=== Section Start ===
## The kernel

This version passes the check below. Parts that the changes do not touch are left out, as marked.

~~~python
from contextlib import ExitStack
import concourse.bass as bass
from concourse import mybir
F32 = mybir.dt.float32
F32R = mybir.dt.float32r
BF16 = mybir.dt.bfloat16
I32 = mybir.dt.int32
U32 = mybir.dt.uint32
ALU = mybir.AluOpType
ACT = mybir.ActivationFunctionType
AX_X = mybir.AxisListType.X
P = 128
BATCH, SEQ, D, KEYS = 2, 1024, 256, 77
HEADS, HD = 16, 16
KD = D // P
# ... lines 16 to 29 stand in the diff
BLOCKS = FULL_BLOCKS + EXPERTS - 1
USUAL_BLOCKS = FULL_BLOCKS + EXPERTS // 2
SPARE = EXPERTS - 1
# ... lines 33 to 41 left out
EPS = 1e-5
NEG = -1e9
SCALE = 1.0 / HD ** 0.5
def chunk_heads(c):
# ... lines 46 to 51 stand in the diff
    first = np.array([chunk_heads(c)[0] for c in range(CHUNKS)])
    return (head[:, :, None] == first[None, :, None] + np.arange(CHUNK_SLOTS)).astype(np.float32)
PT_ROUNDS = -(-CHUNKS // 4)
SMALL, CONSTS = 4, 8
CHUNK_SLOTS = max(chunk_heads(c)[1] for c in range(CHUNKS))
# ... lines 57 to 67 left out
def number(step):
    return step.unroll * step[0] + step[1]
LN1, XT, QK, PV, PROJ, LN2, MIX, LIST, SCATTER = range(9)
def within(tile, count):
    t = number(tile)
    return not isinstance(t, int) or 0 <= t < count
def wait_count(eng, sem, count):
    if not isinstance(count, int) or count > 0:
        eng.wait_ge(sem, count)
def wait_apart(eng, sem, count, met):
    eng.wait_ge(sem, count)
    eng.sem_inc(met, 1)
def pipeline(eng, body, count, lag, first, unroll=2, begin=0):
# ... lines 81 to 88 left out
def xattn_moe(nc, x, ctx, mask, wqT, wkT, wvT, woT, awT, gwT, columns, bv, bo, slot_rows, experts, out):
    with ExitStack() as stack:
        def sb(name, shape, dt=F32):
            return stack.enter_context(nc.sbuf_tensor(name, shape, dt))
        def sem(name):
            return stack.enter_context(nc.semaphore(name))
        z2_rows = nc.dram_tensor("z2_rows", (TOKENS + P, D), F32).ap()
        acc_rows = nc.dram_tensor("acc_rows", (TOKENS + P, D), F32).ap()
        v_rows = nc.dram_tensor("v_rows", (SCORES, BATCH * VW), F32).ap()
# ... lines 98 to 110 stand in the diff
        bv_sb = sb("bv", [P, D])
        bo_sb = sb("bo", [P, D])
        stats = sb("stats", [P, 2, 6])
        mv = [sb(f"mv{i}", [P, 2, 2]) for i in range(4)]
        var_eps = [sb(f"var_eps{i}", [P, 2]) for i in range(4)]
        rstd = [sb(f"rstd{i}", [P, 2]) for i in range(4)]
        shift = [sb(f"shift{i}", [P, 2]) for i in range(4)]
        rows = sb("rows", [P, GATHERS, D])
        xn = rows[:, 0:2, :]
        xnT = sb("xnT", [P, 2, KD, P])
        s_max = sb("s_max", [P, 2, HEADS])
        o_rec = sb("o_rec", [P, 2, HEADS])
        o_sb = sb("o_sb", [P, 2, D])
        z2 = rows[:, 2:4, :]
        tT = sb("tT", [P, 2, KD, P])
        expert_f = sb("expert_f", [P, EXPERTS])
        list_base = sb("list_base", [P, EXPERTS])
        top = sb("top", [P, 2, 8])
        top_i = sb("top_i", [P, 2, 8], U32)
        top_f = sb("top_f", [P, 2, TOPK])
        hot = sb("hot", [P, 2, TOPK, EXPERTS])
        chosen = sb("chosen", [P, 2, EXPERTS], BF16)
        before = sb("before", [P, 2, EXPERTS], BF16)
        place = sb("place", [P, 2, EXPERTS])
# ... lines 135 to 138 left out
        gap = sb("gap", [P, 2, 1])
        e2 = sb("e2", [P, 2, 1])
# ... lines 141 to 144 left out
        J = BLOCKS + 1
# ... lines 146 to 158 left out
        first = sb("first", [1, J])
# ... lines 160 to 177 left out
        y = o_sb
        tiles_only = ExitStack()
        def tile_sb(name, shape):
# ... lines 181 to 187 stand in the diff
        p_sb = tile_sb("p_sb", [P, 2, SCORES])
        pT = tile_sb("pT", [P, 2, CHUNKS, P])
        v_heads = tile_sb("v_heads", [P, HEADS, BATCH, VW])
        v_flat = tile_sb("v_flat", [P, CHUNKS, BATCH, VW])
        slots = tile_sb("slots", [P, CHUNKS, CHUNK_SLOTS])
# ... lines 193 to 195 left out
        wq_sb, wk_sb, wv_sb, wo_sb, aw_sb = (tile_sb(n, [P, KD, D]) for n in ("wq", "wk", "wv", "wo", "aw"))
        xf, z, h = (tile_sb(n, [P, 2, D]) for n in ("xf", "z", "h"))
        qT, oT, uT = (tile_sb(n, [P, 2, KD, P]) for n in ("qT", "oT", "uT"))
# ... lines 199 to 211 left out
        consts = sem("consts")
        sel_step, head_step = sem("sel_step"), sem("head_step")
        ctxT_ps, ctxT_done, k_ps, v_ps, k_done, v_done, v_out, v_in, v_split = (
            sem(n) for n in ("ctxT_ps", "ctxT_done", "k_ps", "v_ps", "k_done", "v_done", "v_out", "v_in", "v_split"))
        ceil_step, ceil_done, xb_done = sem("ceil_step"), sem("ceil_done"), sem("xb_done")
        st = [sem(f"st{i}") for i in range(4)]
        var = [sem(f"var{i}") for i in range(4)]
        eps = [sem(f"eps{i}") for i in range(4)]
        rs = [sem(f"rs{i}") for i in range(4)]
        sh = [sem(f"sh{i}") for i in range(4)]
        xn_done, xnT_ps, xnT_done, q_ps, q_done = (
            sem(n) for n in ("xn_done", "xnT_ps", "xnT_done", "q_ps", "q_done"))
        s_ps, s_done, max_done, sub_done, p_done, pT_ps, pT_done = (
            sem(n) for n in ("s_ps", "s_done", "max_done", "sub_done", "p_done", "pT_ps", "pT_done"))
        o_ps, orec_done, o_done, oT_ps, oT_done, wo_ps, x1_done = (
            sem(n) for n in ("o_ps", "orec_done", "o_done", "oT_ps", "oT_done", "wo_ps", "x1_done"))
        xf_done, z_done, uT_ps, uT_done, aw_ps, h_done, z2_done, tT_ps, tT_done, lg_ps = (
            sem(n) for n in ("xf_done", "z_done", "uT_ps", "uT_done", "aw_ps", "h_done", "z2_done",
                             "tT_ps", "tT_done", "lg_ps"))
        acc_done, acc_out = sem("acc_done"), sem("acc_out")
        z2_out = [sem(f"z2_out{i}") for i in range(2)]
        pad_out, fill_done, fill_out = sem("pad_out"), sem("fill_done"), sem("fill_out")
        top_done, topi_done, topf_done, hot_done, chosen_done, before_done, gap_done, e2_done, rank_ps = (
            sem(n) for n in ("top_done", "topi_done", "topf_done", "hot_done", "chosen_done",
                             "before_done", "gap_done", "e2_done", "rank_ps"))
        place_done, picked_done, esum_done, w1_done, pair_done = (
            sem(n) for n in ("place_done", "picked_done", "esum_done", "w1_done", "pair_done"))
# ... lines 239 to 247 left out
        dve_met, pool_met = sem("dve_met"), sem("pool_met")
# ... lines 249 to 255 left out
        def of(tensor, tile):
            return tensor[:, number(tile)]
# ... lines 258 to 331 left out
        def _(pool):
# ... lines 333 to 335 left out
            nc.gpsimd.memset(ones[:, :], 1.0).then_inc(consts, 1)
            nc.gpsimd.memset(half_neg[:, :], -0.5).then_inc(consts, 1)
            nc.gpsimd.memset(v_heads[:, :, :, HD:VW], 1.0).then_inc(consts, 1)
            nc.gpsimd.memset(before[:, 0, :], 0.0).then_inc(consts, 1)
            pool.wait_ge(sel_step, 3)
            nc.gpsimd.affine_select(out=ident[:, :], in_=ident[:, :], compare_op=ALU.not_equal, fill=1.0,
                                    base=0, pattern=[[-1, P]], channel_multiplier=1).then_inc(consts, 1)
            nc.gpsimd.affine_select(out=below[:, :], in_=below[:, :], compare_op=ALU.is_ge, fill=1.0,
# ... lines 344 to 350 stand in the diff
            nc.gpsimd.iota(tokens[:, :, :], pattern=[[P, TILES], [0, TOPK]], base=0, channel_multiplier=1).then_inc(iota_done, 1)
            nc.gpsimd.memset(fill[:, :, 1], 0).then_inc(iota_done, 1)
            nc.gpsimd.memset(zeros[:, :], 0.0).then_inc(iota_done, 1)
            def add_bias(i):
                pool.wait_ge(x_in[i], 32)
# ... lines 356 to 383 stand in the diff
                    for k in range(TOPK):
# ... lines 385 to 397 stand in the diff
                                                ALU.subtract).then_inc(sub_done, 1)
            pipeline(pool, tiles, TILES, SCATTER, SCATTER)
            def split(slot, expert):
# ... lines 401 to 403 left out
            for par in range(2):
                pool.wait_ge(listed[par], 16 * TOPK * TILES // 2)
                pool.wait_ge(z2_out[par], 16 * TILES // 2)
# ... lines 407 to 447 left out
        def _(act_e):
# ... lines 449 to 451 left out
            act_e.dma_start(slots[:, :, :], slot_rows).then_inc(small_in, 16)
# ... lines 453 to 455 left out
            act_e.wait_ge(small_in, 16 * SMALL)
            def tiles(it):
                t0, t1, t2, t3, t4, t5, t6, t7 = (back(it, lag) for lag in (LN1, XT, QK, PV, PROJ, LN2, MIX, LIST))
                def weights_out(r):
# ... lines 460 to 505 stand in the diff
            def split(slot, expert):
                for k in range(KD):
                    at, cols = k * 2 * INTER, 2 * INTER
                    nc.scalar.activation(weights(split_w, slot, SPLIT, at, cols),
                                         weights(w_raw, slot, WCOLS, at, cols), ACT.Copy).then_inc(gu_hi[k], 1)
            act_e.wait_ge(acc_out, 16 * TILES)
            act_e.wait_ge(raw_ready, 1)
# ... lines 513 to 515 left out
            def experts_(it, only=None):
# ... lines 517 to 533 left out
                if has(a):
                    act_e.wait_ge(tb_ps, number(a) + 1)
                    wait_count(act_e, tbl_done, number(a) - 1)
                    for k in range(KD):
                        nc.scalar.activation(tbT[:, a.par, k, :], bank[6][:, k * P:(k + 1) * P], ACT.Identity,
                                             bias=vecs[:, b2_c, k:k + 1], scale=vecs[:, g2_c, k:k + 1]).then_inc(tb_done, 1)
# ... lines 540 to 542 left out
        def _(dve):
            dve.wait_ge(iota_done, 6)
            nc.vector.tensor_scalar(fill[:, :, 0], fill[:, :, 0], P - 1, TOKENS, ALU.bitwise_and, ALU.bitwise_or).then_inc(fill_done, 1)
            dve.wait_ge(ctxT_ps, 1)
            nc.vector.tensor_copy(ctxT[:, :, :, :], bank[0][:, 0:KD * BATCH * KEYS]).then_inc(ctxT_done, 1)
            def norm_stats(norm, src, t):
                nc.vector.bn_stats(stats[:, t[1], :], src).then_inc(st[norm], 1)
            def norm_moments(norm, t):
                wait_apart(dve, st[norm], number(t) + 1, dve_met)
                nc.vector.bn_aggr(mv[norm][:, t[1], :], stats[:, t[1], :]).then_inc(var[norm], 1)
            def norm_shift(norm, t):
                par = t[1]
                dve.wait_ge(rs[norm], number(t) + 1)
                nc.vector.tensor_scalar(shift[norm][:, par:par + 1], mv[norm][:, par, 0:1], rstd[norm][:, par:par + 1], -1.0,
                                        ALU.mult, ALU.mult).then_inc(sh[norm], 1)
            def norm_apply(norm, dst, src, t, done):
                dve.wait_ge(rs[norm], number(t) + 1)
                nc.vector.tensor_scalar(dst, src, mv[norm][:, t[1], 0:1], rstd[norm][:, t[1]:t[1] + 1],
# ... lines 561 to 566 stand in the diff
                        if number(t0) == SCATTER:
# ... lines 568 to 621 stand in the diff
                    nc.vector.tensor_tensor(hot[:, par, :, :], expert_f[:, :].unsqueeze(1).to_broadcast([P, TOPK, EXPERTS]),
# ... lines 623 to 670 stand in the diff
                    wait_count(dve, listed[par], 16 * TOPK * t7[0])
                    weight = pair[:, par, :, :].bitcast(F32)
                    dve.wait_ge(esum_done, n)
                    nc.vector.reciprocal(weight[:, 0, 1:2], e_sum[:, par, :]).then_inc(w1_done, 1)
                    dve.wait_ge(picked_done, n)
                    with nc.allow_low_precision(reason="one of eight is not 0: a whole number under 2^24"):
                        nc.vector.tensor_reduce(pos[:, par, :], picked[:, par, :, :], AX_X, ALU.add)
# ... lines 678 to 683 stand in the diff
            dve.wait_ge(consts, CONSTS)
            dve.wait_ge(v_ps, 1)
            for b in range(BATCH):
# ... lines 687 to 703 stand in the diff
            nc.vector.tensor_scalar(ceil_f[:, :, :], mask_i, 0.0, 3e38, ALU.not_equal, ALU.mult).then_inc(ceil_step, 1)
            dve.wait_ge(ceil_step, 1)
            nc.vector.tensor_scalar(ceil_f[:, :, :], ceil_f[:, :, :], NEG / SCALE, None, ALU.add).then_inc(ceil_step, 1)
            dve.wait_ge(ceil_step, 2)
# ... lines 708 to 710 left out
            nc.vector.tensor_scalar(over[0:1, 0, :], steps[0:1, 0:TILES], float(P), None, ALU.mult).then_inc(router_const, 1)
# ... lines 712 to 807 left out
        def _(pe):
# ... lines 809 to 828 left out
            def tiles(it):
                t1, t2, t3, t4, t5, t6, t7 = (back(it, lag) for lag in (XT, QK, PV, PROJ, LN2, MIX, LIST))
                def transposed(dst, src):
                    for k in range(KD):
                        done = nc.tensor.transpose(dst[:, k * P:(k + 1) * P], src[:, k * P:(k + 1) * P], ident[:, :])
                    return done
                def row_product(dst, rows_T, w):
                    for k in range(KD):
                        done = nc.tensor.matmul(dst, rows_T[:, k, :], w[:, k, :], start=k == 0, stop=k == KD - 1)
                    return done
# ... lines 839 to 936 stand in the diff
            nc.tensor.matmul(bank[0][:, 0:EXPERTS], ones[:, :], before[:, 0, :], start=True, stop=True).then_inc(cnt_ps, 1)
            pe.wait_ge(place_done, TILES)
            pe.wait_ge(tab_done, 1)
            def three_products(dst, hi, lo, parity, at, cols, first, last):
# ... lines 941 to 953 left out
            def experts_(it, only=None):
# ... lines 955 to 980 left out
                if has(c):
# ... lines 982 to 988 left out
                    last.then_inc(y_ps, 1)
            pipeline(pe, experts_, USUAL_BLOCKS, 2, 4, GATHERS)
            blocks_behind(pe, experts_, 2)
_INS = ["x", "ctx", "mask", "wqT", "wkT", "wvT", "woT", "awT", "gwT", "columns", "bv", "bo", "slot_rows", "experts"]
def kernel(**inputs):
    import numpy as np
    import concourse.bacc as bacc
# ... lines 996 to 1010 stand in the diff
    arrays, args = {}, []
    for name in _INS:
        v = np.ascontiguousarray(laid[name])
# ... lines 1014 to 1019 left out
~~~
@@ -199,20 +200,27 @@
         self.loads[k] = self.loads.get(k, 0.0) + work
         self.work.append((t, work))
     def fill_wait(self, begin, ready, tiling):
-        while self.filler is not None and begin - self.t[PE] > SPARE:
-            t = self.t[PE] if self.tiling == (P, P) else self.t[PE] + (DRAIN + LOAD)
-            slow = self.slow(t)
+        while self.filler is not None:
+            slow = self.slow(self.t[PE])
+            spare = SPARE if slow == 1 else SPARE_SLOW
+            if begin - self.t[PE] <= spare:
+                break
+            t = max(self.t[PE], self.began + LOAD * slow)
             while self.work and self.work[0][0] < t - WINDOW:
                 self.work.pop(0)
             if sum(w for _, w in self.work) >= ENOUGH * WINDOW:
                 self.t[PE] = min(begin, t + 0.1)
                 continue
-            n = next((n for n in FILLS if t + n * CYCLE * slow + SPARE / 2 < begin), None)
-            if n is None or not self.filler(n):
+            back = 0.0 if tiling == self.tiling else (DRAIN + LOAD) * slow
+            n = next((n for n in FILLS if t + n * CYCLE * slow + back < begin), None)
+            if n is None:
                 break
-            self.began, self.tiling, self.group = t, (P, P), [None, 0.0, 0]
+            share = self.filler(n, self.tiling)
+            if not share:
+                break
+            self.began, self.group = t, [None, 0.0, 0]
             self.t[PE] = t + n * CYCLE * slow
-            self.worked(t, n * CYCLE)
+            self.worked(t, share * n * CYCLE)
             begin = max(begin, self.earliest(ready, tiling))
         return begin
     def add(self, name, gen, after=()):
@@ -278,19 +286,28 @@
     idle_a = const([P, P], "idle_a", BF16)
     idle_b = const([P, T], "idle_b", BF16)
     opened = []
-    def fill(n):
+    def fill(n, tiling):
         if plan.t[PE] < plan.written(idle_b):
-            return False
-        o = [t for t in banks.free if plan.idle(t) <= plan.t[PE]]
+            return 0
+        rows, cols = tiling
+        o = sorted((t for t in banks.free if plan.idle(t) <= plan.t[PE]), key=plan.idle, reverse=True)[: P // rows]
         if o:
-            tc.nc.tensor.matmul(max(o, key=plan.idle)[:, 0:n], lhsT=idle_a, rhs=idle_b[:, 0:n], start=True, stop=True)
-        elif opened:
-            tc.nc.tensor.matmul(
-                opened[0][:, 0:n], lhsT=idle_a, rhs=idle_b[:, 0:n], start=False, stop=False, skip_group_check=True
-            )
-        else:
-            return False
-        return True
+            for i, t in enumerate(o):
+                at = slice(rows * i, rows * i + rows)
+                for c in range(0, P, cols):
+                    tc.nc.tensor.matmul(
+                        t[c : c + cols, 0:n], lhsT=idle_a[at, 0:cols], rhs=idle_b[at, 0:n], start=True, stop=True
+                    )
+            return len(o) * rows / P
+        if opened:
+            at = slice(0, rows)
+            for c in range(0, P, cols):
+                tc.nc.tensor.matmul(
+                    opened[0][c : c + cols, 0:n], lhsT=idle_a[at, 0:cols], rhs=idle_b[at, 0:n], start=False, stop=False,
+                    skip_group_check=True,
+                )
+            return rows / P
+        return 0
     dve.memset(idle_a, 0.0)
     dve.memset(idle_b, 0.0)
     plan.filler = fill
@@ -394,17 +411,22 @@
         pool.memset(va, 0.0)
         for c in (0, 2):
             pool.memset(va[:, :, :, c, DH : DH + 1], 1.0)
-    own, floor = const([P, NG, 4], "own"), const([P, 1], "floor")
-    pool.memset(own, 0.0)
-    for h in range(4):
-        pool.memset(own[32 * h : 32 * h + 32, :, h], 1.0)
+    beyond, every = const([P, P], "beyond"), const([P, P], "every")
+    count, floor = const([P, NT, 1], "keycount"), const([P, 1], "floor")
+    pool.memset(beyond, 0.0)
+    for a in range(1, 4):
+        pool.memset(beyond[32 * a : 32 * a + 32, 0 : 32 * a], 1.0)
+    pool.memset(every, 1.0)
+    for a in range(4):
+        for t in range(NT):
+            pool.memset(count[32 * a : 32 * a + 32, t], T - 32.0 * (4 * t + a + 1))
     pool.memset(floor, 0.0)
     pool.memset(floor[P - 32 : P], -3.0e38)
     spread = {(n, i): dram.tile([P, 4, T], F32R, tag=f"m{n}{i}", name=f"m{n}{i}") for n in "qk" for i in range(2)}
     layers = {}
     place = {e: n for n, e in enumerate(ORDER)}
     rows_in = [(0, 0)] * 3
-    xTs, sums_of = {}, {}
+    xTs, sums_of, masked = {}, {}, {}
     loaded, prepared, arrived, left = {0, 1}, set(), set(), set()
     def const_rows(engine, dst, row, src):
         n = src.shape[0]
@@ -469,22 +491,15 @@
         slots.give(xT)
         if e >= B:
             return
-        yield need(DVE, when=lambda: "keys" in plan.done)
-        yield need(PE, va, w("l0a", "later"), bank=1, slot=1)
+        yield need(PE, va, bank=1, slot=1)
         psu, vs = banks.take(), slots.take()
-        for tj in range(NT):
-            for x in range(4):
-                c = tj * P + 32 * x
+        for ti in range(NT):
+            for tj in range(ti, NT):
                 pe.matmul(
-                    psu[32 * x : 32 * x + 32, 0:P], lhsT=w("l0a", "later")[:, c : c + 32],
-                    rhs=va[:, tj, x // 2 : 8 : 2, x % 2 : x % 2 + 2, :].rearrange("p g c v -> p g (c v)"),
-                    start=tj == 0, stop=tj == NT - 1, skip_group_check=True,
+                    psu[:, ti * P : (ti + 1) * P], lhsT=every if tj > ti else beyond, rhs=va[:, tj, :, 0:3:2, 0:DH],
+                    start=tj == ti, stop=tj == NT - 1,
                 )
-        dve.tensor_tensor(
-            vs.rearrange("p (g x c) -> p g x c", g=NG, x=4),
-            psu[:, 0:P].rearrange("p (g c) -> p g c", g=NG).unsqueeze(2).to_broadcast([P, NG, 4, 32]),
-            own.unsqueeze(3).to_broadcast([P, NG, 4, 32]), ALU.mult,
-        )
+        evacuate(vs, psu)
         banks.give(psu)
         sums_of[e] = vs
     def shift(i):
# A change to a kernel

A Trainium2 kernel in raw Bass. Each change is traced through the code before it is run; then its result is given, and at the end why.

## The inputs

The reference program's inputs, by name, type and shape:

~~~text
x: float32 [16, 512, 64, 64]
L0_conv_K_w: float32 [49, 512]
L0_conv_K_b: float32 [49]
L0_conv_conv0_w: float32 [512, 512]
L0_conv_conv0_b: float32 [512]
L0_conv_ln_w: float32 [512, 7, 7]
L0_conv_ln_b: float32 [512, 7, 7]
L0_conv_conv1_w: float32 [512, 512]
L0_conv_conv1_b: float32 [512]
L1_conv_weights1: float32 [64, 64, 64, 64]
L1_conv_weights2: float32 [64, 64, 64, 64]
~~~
=== Section End ===
» **What you are asked to do**: Counting lines with the word "from" in the listing, state the resulting number and nothing else.

» **Output of the task**: 2